What is needed: Across the whole listing, filter for the string "chain" and copy every line that has it.

Data to use:

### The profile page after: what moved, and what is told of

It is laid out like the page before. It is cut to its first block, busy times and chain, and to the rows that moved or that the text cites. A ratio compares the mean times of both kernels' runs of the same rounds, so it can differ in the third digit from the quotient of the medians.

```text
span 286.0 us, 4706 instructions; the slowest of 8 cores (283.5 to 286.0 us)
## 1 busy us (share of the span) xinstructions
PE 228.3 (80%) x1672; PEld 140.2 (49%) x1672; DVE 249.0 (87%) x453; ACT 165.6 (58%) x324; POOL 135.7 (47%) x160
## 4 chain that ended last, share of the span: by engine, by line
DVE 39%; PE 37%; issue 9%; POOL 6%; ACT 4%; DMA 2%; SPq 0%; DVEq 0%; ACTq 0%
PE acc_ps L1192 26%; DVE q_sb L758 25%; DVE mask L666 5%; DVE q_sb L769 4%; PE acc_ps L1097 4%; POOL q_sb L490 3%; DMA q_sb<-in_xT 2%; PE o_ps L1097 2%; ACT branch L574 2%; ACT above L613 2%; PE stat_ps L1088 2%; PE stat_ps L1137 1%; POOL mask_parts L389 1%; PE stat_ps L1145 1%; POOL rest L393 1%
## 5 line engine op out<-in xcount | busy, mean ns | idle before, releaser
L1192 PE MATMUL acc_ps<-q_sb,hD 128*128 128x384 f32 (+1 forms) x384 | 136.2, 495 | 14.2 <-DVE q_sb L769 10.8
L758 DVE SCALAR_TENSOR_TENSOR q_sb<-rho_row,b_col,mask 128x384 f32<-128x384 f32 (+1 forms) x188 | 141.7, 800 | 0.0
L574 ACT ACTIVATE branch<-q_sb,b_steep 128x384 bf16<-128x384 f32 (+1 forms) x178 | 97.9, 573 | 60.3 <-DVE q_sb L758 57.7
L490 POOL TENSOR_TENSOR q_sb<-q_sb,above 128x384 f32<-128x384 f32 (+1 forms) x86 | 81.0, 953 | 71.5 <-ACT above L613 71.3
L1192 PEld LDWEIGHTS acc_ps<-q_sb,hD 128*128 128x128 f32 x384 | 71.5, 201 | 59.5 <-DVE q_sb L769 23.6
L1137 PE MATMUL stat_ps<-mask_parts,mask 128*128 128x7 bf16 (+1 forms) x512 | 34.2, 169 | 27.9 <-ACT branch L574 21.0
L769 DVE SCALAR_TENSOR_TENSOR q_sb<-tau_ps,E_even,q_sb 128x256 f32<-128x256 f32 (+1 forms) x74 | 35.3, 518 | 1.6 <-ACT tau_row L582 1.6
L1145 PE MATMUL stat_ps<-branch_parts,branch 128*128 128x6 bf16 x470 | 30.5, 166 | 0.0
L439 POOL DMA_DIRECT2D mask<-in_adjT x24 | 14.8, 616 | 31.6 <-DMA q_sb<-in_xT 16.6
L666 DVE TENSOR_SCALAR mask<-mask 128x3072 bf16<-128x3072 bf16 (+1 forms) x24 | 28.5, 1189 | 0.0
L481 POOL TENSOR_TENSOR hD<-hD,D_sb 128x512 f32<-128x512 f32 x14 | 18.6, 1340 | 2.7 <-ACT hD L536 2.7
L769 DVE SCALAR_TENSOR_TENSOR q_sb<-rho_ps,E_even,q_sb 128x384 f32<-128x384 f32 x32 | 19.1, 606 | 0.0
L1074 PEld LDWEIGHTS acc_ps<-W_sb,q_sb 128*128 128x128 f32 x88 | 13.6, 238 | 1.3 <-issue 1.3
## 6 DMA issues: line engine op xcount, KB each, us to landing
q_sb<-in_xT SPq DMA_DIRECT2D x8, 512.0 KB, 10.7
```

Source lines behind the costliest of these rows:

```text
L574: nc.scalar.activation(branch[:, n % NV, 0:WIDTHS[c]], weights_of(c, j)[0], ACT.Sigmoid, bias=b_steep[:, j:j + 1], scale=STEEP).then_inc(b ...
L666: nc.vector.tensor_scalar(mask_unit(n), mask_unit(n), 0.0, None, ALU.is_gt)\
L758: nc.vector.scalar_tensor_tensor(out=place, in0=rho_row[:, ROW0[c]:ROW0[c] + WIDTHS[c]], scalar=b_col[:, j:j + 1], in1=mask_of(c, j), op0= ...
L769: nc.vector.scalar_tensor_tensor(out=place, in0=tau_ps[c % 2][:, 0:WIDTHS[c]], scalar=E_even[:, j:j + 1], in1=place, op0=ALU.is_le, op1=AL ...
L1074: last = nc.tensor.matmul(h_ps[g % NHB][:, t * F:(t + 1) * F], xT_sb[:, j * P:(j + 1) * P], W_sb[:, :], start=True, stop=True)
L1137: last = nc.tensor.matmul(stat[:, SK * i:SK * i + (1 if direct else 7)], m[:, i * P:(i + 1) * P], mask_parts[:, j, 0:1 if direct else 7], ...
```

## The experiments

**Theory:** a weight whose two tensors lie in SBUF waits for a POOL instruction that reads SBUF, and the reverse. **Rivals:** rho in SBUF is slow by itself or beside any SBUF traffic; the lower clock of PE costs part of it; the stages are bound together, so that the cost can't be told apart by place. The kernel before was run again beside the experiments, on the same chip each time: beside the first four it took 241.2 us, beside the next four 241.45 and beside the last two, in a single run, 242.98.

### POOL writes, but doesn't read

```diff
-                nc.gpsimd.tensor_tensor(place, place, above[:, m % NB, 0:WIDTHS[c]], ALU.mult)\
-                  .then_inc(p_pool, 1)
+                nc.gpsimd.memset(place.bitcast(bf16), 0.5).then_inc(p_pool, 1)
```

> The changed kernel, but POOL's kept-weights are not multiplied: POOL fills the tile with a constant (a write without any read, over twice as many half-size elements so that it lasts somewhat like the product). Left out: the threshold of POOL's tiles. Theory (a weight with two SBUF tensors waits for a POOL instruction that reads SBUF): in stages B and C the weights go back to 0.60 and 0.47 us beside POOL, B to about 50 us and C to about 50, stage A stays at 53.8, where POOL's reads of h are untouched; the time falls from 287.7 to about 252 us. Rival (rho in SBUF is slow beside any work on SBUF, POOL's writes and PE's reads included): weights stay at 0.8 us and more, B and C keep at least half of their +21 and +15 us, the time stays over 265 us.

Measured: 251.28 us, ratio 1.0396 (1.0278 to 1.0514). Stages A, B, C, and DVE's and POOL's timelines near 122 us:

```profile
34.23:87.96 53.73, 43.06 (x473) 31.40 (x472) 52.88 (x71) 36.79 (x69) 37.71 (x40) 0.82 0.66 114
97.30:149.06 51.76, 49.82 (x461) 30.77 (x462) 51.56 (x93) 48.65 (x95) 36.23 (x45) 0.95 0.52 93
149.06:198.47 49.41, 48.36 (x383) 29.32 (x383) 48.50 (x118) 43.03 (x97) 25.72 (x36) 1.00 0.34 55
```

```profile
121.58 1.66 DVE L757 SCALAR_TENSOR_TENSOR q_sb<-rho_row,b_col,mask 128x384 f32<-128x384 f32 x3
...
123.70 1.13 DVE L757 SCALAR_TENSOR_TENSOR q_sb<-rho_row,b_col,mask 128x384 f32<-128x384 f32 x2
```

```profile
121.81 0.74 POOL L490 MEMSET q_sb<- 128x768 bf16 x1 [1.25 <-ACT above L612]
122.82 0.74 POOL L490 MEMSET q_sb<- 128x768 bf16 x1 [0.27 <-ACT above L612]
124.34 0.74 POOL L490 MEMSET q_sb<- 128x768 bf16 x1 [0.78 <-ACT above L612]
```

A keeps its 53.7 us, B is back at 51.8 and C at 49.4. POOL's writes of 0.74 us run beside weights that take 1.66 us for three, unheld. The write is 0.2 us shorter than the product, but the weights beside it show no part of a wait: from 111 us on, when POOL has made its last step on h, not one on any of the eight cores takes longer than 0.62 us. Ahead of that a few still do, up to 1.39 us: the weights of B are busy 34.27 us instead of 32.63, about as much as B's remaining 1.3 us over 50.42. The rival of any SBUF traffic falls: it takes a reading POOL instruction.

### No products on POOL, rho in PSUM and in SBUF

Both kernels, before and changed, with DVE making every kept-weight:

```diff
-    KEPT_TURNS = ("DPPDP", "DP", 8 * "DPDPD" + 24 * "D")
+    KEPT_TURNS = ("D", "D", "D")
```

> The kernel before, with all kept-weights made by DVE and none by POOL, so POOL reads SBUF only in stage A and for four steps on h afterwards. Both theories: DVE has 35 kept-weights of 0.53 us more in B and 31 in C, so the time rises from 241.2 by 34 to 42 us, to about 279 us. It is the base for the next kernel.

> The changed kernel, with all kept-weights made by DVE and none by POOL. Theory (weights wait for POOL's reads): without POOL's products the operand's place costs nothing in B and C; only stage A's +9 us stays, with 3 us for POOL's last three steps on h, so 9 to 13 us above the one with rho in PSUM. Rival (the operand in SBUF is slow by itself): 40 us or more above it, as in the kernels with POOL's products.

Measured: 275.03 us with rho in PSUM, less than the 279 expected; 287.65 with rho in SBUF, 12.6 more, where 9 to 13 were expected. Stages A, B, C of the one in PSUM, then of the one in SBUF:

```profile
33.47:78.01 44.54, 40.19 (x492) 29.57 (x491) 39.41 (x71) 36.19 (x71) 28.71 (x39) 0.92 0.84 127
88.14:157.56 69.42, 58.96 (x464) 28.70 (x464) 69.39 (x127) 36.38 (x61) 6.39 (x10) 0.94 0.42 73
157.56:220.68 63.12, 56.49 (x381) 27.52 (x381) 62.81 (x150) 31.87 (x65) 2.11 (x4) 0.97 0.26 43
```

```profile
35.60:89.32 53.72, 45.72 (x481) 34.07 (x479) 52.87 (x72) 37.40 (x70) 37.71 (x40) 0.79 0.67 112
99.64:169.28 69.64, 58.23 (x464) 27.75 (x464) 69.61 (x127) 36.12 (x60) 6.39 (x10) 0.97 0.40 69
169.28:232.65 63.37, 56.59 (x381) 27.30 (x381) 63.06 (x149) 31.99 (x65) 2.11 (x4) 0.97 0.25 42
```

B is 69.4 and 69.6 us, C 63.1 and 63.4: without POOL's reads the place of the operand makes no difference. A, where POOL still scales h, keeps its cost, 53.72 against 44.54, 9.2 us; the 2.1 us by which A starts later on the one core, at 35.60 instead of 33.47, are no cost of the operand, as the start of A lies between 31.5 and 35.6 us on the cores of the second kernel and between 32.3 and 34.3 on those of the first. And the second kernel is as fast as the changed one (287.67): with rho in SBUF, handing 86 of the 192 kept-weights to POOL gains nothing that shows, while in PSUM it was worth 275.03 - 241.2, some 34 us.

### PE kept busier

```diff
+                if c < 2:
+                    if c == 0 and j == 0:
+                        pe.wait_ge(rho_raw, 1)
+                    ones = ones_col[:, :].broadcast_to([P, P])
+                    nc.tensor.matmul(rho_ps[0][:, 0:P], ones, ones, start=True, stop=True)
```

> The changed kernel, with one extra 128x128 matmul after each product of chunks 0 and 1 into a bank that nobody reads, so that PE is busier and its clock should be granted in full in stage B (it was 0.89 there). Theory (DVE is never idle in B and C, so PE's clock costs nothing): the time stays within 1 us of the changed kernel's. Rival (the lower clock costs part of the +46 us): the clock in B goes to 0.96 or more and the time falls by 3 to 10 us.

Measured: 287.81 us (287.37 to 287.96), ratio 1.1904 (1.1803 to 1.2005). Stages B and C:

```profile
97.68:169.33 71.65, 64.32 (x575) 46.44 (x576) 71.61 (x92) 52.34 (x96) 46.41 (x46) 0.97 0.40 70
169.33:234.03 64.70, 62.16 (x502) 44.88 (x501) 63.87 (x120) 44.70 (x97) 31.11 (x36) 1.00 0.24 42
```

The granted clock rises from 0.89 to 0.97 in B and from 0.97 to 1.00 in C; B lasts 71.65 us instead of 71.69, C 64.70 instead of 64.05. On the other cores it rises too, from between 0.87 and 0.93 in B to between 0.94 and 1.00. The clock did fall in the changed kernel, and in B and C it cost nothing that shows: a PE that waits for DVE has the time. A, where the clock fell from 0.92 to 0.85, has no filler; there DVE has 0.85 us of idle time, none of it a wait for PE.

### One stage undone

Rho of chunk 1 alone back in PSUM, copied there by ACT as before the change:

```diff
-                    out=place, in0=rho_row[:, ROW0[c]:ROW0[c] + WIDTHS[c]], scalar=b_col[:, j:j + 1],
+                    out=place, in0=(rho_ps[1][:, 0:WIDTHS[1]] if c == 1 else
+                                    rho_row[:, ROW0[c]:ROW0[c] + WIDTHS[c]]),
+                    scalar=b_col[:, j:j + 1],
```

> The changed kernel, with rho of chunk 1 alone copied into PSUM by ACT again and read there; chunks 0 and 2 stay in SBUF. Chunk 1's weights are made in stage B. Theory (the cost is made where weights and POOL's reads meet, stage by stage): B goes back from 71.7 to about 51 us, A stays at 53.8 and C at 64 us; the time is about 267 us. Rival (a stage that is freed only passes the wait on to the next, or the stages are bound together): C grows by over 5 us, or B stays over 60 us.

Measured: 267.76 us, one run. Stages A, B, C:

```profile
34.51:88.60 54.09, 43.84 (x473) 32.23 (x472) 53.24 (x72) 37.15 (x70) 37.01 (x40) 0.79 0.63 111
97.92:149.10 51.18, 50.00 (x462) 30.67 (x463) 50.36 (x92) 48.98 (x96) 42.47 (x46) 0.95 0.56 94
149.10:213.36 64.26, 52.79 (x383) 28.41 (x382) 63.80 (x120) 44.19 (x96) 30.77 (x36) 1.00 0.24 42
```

Solution below:
It is laid out like the page before. It is cut to its first block, busy times and chain, and to the rows that moved or that the text cites. A ratio compares the mean times of both kernels' runs of the same rounds, so it can differ in the third digit from the quotient of the medians.
## 4 chain that ended last, share of the span: by engine, by line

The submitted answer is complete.